#### Instructions to follow:
Filter the entries below, keeping every line that has the word "EARLY".

.....

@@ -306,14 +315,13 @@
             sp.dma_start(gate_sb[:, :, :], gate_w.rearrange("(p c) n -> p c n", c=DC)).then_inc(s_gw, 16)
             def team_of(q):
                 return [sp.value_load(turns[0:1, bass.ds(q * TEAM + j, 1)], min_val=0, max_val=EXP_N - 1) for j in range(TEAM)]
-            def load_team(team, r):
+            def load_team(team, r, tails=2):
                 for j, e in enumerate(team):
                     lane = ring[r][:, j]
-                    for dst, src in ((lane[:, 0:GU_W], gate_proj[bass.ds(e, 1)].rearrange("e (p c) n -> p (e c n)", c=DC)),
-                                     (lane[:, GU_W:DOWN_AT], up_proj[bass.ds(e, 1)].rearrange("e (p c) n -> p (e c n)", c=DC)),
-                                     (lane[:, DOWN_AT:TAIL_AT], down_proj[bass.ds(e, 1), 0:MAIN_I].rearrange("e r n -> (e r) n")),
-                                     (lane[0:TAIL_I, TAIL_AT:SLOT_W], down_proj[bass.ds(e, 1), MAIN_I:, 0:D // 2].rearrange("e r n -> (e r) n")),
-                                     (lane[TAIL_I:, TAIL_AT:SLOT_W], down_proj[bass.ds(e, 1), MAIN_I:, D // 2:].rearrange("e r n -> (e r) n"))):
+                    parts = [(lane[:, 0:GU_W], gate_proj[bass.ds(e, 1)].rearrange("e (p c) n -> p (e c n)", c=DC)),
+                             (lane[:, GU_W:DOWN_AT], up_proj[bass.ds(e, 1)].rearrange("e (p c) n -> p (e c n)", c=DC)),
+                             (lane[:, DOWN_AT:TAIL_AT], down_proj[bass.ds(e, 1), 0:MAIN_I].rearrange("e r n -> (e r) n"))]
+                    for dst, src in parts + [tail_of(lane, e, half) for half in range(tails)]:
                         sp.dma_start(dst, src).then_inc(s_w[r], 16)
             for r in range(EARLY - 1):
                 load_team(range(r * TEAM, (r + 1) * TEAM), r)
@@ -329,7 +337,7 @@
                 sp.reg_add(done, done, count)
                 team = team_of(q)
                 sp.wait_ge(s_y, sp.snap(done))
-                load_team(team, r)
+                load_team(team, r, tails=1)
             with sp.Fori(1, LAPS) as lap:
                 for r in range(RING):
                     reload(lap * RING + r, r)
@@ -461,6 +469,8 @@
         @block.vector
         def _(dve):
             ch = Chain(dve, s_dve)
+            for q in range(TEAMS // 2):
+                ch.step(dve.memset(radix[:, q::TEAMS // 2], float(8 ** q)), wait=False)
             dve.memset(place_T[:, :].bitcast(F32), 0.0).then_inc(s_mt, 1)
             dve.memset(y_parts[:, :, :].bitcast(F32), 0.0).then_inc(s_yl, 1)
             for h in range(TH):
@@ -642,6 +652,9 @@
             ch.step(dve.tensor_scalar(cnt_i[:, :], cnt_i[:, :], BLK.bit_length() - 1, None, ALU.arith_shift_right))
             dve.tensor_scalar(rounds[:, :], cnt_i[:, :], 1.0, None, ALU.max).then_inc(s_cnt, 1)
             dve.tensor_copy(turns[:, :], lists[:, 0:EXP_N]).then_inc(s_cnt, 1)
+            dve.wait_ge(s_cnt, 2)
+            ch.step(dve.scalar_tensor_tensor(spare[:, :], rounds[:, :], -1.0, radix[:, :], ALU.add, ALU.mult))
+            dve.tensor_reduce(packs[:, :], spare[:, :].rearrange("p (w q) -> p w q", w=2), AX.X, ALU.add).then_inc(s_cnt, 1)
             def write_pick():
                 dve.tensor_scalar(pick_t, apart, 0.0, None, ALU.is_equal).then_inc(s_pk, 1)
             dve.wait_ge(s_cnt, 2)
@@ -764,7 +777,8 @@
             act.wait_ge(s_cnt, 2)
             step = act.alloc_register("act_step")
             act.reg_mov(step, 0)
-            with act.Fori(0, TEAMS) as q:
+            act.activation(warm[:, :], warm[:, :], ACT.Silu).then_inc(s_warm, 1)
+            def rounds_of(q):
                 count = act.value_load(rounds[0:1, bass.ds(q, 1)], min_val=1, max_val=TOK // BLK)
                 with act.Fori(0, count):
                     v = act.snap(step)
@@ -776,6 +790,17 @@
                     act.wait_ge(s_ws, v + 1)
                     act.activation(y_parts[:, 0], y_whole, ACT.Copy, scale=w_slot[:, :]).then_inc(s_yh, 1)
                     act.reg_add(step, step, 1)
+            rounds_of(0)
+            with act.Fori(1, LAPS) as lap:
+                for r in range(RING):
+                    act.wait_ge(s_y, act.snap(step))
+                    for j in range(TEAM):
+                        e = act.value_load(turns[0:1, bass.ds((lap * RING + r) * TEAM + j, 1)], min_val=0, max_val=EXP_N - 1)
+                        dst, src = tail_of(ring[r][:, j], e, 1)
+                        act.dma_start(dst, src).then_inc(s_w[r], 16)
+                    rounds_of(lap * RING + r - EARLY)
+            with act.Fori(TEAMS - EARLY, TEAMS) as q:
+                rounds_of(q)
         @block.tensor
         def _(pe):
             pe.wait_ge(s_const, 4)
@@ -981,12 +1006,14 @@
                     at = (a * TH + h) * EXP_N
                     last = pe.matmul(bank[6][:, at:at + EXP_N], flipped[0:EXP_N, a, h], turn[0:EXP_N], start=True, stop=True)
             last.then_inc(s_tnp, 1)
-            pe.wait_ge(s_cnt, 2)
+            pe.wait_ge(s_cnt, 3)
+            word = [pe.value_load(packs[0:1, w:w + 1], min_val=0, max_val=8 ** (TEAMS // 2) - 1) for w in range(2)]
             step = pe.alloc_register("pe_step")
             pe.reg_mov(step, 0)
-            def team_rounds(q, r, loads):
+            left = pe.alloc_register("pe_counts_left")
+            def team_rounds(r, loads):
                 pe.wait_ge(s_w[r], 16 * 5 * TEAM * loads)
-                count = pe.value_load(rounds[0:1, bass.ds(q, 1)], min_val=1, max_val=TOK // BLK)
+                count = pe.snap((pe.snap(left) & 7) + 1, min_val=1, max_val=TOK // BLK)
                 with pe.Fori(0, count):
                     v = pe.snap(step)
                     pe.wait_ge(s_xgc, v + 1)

.....

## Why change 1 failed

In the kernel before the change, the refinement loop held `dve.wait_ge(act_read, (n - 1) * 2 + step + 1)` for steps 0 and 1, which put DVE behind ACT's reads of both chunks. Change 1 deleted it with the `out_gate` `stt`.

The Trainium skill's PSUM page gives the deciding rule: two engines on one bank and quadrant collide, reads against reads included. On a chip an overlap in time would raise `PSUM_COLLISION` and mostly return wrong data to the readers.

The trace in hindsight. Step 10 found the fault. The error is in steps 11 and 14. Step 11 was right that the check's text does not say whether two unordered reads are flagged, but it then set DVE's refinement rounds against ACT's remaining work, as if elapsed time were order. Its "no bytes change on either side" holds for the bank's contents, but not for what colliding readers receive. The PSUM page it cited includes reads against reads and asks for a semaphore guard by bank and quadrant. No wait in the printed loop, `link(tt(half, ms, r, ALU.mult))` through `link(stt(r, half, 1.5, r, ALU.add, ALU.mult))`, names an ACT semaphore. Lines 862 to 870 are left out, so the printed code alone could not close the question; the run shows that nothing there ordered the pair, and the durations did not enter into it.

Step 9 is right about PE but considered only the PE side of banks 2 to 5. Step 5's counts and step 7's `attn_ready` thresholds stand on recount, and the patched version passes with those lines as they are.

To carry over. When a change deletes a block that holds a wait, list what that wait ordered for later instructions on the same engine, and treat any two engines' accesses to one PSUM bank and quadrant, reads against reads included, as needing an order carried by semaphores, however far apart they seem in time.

.....

#### Exercise answer:
             for r in range(EARLY - 1):
+                    rounds_of(lap * RING + r - EARLY)
+            with act.Fori(TEAMS - EARLY, TEAMS) as q:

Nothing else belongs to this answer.